Senam

Tebaklah siapa yang sibuk bermain balon tiup setelah bagian pemanasan senam dilakukan? Jauzan Narendra adalah jawabannya. Haris hanya bisa geleng-geleng kepala melihat kelakuan Ojan yang kini sibuk meniupkan balon tiup hingga menjadi seukuran yang diinginkannya. Pemuda itu nampak serius dengan pekerjaannya, meniup balon seraya memperkirakan ukuran maksimalnya agar tidak langsung meletus.

“Bagi dong, Jan,” ucap Dhimas. Sama gabut-nya dengan Ojan karena saat ini senam belum kembali dimulai akibat sound system sedang memiliki kendala. Maka lapangan penuh dengan orang yang duduk-duduk dan bersantai.

“Masih ada nggak, Jan?” tanya Haris pada akhirnya.

“Yeuh, mau juga kan lu?” sahut Ojan. Setelahnya ia merogoh saku dan mengeluarkan sisa balon tiup yang ia miliki. “Nih tadi gue bawa delapan, sorong dua.”

Kemudian semuanya kecuali Damar, mulai meniupkan balon tiupnya masing-masing. “Lu beneran nggak mau nih, Dam?” tanya Ojan sekali lagi.

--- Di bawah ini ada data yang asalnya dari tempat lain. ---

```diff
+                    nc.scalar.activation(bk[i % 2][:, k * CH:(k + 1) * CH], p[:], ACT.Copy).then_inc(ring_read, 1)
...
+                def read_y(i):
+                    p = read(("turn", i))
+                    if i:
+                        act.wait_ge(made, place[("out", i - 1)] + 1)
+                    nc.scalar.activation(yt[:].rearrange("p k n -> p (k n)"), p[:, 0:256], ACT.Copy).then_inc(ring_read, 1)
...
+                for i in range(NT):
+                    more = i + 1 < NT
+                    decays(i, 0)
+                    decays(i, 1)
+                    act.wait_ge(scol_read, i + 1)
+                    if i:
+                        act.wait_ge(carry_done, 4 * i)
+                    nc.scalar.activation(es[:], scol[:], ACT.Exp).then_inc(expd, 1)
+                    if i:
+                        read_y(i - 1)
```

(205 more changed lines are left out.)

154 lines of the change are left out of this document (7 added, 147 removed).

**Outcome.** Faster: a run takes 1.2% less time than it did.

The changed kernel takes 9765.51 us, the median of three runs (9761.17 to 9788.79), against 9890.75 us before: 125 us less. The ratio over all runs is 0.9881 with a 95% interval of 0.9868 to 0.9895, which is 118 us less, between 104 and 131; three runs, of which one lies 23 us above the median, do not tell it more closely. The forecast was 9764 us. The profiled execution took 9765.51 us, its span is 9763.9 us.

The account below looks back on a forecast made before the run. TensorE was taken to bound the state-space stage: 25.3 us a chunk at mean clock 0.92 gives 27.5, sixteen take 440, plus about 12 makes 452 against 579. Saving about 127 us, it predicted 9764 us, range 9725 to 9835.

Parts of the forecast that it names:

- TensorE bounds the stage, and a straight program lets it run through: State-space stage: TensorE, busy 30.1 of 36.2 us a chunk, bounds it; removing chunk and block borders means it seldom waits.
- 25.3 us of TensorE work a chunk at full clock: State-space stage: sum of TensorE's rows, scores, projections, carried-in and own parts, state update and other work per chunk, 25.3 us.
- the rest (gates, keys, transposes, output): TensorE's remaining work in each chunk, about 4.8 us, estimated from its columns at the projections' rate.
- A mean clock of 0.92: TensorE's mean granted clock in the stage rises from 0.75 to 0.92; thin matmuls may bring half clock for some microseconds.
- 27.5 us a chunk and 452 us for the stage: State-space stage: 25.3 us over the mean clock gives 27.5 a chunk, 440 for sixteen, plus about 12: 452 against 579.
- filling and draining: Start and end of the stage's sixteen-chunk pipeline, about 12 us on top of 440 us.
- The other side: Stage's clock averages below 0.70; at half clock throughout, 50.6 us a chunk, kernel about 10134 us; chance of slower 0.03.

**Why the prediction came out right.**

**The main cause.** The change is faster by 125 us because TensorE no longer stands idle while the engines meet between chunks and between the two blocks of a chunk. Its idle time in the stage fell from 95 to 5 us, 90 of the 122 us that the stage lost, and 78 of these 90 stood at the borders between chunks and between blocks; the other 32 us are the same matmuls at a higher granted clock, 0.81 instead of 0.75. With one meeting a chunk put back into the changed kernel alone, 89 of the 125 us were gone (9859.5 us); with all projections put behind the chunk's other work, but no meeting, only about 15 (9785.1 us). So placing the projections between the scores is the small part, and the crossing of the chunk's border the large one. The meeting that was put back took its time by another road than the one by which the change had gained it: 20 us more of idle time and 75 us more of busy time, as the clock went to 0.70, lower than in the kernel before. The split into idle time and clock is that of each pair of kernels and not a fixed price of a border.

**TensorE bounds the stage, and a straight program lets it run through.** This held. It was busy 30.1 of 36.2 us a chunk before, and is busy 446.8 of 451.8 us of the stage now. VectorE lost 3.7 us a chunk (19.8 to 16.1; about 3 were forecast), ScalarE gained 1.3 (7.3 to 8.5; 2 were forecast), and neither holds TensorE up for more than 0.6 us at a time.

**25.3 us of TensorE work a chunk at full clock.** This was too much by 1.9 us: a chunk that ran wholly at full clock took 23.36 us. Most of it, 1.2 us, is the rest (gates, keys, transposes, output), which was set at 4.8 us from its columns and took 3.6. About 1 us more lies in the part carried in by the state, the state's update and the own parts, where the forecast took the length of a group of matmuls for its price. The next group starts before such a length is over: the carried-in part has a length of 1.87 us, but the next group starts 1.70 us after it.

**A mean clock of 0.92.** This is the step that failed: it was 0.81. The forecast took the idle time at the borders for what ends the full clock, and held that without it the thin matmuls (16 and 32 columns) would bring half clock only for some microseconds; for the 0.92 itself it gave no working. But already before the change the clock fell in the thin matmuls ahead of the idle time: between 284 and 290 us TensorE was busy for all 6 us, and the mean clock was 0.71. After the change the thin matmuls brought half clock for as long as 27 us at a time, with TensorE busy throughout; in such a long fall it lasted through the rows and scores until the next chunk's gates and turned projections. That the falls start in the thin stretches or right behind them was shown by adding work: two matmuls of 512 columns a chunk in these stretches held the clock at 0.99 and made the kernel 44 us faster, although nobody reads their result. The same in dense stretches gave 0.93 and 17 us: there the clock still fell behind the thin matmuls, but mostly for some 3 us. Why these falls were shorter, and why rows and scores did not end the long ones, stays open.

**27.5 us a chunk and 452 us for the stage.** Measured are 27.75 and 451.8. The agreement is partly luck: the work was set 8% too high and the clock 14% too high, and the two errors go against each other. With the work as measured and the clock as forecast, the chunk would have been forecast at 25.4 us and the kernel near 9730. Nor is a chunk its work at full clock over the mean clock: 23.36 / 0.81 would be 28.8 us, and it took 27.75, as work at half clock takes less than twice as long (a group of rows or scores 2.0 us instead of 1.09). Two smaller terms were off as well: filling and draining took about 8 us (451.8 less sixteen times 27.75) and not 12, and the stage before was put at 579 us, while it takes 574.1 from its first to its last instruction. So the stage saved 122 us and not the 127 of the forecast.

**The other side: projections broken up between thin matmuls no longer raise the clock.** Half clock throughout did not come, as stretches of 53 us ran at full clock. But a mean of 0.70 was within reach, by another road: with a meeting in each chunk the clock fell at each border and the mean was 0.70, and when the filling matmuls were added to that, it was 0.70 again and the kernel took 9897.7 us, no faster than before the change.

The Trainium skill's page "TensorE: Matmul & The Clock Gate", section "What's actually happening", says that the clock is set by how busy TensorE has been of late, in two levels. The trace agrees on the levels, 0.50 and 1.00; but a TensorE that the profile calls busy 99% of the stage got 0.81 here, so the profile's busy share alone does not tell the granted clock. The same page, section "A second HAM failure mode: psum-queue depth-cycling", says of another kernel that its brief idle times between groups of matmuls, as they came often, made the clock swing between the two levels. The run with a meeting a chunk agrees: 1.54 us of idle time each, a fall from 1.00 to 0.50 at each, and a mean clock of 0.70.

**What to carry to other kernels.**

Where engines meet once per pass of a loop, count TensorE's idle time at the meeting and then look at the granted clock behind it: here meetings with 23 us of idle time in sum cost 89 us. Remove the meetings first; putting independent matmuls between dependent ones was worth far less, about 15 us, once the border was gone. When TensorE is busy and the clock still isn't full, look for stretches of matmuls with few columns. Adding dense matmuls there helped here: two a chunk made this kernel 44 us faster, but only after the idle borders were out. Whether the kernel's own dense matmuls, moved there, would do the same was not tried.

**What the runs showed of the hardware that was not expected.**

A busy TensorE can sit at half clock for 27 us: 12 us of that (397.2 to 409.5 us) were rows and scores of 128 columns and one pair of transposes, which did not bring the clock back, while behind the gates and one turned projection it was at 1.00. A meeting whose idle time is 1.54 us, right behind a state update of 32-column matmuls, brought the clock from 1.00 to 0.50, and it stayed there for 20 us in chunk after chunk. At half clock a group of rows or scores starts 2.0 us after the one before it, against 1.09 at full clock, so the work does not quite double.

Pemuda yang sepertinya sedang dalam suasana hati yang tidak baik itu hanya menggeleng.

“Yah!” seru Dhimas tiba-tiba. “Pecah anjrit bolong, bagi lagi donggggg! Punya Damar deh buat gue atu,” ucapnya lagi. Setelahnya Ojan hanya berdecak dan memberikannya kepada Dhimas setengah ikhlas.

“Ikhlas nggak nih?” tanya Dhimas. “Iye iye ikhlas.”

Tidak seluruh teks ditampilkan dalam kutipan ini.